The interpretive approach used in this book, by contrast, seeks an innovative dynamism at the level of mass culture itself. The surrealists become less important as an experimental avant-garde than as guides to culturally dynamic sources of mass culture. No doubt the rapidly modernizing urban landscape of turn-of-the-century Paris provided the city's inhabitants and visitors with an abundance of new and unusual juxtapositions. But within the routine of daily life, it is less than certain that those novel vistas automatically produced a modernist or surreal consciousness. It is equally, and perhaps more, likely that the incoherences of daily life were subsumed under what André Breton called “the paucity of reality” (le peu de réalité), classified and circumscribed by received patterns of thought. The surrealists were well aware that on an everyday basis commercial mass culture was not experienced as incomprehensible but as ordinary and banal.

Yet at the beginning of their movement, the surrealists saw a revolutionary potential in mass culture to produce a new consciousness. In many works of surrealism, there are multiple references to the artifacts of everyday life. The cultural terrain of Breton's Nadja, for example, includes flea markets, newspaper clippings, faits divers, bookstores, theater melodramas, movie houses, the Opera Passageway, the Hôtel Henri IV, the Nouvelle France bar, signs for bois-charbons and for Mazda lightbulbs. While these and other novel juxtapositions afforded by modernizing Paris and its signs of mass culture may not have automatically invoked surreal visions, the terrain of everyday life fed surreal perceptions. Whatever the place of these objects and signs at the level of common reality, they became talismans of surreality as well. As literary and artistic provocateurs, part of the surrealist project was to illuminate the extraordinary in a mass culture that might otherwise pass as quotidian.
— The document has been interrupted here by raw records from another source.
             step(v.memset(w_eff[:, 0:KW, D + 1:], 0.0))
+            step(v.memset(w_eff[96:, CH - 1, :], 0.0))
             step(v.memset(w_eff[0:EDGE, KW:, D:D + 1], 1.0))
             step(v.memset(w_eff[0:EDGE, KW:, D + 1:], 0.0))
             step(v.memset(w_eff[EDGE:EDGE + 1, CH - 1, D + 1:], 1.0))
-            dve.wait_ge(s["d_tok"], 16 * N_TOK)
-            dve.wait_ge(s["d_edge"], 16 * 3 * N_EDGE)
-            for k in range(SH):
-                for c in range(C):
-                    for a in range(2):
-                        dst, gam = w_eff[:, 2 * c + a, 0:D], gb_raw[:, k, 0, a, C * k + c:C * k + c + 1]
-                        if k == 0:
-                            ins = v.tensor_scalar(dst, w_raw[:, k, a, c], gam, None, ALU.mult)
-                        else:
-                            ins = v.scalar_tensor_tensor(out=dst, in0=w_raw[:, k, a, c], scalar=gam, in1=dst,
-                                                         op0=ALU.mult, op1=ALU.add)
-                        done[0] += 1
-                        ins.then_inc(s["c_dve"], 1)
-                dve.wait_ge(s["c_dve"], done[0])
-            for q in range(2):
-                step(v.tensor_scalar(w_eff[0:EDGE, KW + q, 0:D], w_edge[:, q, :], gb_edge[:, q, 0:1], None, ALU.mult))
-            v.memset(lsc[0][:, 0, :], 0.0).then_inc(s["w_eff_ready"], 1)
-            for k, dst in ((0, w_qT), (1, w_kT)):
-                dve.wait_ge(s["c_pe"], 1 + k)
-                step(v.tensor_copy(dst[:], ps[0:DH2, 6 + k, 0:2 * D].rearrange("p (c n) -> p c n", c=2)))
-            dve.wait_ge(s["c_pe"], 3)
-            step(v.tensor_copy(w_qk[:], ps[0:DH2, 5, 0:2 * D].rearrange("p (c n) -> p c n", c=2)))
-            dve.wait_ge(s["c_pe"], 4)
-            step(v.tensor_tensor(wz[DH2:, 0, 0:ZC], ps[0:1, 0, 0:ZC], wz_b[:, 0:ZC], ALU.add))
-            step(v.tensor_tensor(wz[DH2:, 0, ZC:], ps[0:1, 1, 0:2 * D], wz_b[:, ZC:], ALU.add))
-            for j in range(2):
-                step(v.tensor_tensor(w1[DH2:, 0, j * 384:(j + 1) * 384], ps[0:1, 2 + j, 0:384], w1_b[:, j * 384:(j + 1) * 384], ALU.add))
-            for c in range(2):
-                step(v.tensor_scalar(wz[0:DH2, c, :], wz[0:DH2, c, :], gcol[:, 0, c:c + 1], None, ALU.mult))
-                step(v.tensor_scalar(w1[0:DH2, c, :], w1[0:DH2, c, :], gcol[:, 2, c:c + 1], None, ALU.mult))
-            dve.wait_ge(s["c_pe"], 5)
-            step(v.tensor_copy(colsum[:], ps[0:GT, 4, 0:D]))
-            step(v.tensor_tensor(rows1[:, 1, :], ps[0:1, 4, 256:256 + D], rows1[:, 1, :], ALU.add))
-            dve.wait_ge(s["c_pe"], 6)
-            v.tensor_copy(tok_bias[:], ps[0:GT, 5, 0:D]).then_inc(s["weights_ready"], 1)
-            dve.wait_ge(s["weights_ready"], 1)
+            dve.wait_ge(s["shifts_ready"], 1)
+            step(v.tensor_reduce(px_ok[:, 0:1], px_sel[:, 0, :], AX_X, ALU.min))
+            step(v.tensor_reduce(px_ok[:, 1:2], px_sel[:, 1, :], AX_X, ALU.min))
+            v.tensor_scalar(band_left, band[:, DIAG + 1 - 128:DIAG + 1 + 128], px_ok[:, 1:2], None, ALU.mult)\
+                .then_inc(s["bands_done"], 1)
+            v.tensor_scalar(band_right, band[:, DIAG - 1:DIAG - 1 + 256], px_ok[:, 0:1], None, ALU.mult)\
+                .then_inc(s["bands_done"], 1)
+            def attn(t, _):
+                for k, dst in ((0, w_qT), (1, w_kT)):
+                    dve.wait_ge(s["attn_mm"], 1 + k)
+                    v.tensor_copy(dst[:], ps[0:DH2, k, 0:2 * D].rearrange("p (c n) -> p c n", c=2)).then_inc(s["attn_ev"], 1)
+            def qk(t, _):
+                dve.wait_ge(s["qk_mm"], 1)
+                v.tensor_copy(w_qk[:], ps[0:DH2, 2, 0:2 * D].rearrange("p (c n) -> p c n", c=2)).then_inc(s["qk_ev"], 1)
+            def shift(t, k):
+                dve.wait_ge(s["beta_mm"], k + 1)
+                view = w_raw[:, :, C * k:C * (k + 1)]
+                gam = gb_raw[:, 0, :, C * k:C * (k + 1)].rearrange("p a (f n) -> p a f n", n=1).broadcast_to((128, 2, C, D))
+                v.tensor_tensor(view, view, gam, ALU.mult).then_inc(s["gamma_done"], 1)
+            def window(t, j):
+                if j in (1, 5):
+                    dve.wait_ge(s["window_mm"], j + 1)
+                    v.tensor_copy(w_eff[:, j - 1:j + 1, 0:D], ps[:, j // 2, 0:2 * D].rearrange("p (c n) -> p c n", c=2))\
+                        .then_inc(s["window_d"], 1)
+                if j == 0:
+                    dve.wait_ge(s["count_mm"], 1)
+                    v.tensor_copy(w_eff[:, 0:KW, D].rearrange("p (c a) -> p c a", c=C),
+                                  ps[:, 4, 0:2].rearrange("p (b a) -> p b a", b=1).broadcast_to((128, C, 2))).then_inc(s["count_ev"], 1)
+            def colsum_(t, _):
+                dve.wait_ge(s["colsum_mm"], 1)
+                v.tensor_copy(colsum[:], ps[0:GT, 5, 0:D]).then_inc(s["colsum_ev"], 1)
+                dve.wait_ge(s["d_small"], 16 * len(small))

In some instances, though, there was a close proximity between mass culture and surrealism. Francis Lacassin, a leading French critic of popular novels and other forms of paralittérature, has commented upon the intersections between the enormously popular turn-of-the-century Fantômas crime novels and surrealism: “In Fantômas, there was an overflowing of the fantastic into daily life that appeared to have an affinity with surrealist preoccupations—an insolent challenge of aesthetic and social taboos, a relentless demystification, an historical continuity with what André Breton called dark humor. And above all, objective chance. ” 24 Two attributes from Lacassin's comment resonate in the present study. The first, concerning the fantastic in daily life, recalls the observation of J. H. Matthews, in his groundbreaking study Surrealism and Film, that an ordinary commercial film which “overspills the mold in which it has been cast” lends itself to surrealist appropriation. 25 Amid the commercial excesses of production and consumption in highly developed consumer societies, social convention and genre formulas do not completely bind the diversity of messages circulated in mass culture.